True to Hollywood, the recall played by its own lively script.
Former President Clinton, brought in to help energize the party base, spoke at the First African Methodist Episcopal Church with a preacher's fervor. The recall was part of a right-wing power grab, Clinton said, entreating, ``Don't do this. Don't do this.''
If Davis, whose kindest descriptor is ``robotic,'' hoped for a Clinton charm transplant it didn't take.

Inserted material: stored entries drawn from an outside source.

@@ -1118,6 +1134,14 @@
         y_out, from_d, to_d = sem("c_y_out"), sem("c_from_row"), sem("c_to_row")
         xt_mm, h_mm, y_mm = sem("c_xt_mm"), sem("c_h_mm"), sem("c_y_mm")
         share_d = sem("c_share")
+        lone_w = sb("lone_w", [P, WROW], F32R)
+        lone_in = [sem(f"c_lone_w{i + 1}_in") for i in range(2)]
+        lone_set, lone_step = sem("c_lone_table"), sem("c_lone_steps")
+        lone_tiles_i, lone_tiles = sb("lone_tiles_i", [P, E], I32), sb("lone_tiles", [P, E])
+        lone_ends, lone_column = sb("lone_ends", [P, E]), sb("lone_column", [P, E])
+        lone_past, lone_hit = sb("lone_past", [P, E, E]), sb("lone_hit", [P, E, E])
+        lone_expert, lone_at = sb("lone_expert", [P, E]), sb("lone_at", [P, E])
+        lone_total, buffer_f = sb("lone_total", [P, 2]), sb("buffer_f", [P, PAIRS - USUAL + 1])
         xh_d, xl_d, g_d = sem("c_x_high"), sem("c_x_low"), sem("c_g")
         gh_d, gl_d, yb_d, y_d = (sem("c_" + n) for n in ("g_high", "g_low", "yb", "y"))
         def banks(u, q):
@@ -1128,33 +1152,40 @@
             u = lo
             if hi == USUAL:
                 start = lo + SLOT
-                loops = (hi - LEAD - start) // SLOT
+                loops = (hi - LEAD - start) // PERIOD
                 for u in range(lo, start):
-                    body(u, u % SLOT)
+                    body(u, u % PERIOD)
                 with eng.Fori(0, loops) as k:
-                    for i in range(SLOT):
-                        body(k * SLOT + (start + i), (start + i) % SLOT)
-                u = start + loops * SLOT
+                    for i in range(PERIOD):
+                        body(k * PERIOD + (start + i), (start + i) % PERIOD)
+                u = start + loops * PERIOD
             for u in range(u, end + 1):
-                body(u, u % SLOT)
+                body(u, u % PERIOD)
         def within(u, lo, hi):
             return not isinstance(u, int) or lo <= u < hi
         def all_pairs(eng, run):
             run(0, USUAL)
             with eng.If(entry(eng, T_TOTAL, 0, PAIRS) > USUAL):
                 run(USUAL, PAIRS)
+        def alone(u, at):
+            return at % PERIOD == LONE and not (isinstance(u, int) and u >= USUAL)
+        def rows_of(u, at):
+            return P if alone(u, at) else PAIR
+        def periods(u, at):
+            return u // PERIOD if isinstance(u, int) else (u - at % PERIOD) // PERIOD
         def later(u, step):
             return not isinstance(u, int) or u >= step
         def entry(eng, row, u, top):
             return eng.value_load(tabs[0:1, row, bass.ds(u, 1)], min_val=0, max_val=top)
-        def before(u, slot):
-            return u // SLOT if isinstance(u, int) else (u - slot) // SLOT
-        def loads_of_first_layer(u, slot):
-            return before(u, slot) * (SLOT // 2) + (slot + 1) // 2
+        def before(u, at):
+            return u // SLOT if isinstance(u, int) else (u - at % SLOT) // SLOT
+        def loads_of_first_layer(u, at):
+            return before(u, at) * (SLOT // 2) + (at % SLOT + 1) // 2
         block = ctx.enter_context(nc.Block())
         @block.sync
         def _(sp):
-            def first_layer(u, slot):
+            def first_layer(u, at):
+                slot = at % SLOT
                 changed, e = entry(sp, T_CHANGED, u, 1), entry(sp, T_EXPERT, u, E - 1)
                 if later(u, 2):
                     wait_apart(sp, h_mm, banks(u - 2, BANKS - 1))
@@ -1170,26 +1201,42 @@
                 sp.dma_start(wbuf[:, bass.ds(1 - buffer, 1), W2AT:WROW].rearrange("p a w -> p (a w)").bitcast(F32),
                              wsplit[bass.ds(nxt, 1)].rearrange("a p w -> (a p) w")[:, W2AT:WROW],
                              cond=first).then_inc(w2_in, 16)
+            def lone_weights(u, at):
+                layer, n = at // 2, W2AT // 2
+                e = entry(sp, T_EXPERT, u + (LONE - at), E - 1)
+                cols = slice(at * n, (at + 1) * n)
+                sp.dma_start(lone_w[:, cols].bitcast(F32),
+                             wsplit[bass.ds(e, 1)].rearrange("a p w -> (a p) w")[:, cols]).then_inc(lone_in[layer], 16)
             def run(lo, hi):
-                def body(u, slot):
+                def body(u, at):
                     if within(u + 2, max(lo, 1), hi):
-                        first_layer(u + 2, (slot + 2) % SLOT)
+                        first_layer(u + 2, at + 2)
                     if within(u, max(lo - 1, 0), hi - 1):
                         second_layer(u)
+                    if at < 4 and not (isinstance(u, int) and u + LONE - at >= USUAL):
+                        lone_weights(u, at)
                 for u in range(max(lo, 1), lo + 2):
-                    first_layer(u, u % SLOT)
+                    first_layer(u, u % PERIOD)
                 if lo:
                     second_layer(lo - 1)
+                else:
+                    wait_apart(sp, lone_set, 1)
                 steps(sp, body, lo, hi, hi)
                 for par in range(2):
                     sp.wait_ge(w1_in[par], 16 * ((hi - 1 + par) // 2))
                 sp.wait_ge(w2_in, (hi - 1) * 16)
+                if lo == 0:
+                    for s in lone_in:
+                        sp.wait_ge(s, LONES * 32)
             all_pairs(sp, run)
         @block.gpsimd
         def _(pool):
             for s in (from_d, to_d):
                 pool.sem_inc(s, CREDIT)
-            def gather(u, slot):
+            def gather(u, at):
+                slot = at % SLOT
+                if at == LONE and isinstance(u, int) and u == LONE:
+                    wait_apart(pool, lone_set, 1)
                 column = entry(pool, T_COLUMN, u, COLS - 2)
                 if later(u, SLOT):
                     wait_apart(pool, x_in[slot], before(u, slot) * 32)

The governor continued to fall in the polls a recent one showed him with a 62 percent unfavorable rating.
Cranky Californians pushed up voter registration and prompted predictions of high election day turnout.
In the midst of what many called a circus, a three-member federal appeals court panel temporarily stopped the show disallowing an election using outdated voting equipment in some precincts. The decision was quickly overruled by an 11-member panel.
Most of the state's major newspapers are recommending that their readers vote against the recall. They did the same thing with Prop. 13, which slashed property taxes.
``But the majority said, 'The heck with you.' It really was a voter revolt,''' said Allan Hoffenblum, publisher of the nonpartisan California Target Book guide to state elections.
State librarian Starr, speaking from the state capital, Sacramento, sees the same dynamic at work now.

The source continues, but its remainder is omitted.